Like, there's a good chance I'll never pass 100 karma, or whatever the threshold is. So I'll just have these leaves by my name forever?

The way to demonstrate that you know what you are talking about is to write content that other users upvote. 

Registration date doesn't tell us much about whether a user knows what they are talking about. 

I'd prefer my comments to be judged simply by their content rather than have people's interpretation coloured by some badge. Presumably, the change is a part of trying to avoid death-by-pacifism, during an influx of users post-ChatGPT. I don't disagree with the motivation behind the change, I just dislike the change itself. I don't like being a second-class citizen. It's unfun. Karma is fun, "this user is below an arbitrary karma threshold" badges are not. 

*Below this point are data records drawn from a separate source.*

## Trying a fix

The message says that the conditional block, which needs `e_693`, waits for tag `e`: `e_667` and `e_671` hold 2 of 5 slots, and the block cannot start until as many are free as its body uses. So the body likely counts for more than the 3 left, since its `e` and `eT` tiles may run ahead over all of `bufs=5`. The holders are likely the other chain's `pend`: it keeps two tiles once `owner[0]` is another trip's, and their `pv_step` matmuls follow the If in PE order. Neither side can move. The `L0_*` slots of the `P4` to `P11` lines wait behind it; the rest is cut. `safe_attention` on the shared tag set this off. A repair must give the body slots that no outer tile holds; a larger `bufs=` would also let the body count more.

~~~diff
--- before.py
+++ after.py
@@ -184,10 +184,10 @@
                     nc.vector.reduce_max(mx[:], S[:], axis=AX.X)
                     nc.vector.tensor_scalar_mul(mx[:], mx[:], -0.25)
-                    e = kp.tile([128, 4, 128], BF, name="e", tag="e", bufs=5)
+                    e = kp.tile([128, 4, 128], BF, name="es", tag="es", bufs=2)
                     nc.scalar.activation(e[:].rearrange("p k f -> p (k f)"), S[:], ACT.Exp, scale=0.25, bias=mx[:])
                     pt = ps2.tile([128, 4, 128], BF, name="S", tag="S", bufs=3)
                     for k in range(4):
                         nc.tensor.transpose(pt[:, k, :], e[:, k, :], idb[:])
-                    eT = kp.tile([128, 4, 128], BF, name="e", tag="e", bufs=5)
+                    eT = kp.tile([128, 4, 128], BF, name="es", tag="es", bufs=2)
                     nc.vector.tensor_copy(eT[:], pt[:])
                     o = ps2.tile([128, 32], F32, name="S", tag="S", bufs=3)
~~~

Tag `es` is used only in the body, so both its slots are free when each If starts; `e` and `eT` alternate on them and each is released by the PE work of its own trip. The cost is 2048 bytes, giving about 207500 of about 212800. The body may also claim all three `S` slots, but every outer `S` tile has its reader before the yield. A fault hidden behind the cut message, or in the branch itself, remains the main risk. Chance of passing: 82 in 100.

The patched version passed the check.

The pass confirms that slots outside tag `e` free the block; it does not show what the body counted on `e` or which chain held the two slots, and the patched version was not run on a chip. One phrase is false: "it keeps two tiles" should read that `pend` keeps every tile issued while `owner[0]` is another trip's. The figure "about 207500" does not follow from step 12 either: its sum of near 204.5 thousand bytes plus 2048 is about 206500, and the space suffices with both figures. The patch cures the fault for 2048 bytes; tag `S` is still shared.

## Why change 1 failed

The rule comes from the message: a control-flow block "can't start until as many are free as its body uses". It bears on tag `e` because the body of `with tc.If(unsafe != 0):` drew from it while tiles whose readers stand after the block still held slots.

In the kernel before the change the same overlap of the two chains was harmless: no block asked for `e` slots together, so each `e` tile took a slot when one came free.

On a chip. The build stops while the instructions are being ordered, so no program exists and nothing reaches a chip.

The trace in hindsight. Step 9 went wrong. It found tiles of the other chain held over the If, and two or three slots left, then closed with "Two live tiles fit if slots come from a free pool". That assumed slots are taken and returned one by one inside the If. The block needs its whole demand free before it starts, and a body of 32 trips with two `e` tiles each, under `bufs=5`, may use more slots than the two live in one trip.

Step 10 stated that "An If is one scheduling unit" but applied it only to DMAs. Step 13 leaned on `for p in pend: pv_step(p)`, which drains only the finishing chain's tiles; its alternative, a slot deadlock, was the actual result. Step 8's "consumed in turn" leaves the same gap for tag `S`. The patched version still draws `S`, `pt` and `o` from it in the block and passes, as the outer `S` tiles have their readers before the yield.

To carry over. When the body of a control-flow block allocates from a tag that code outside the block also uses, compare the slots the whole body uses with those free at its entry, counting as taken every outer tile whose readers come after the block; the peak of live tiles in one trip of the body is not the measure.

A badge placed on all new users for a set time would be fair. A badge placed on users with more than a certain amount of Karma could be fun. Current badge seems unfun - but perhaps I'm alone in thinking this. 

Does ChatGPT/GPT-4/etc use only websites' text for training, or rather text, HTML code and page screenshots? The latter is probably harder but it could allow AI to learn sites' structure better.

Does GPT-4 seem better than Bing's AI (which also uses some form of GPT-4) to anyone else? This is hard to quantify, but I notice Bing misunderstanding complicated prompts or making mistakes in ways GPT-4 seems better at avoiding. 

The search requests it makes are sometimes too simple for an in-depth question and because of this, its answers miss the crux of what I'm asking. Am I off base or has anyone else noticed this?

It does seem plausible that bing chat got to use OpenAI's base gpt-4 model, but not its RLHF finetuning infrastructure.

Do we know whether both use the same amount of compute?

AFAIK, no information regarding this has been publicly released. If my assumption that Bing's AI is somehow worse than GPT-4 is true, then I suspect some combination of three possible explanations must be true:

  1. To save on inference costs, Bing's AI uses less compute.
  2. Bing's AI simply isn't that well trained when it comes to searching the web and thus isn't using the tool as effectively as it could with better training.
  3. Bing's AI is trained to be sparing with searches to save on search costs.For multi-part questions, Bing seems too conservative when it comes to searching. Willingness to make more queries would probably improve its answers but at a higher cost to Microsoft.

I am looking for papers that support or attack the argument that sufficiently intelligent AIs will be easier to safe because their world model will understand that we don't want it to take our instructions as ruthlessly technical / precise, nor received in bad faith.

My argument that I want either supported or dis-proven is that it would know that we don't want an outcome that looks good but one that is good by our mental definitions. It will be able to look at human decisions through history and in the present to understand this fuzziness and moderation. 

Has anybody converted https://projectlawful.com/ into ebook format or is working on it?

I used this link to make my own, and it seems to work nicely for me thus far.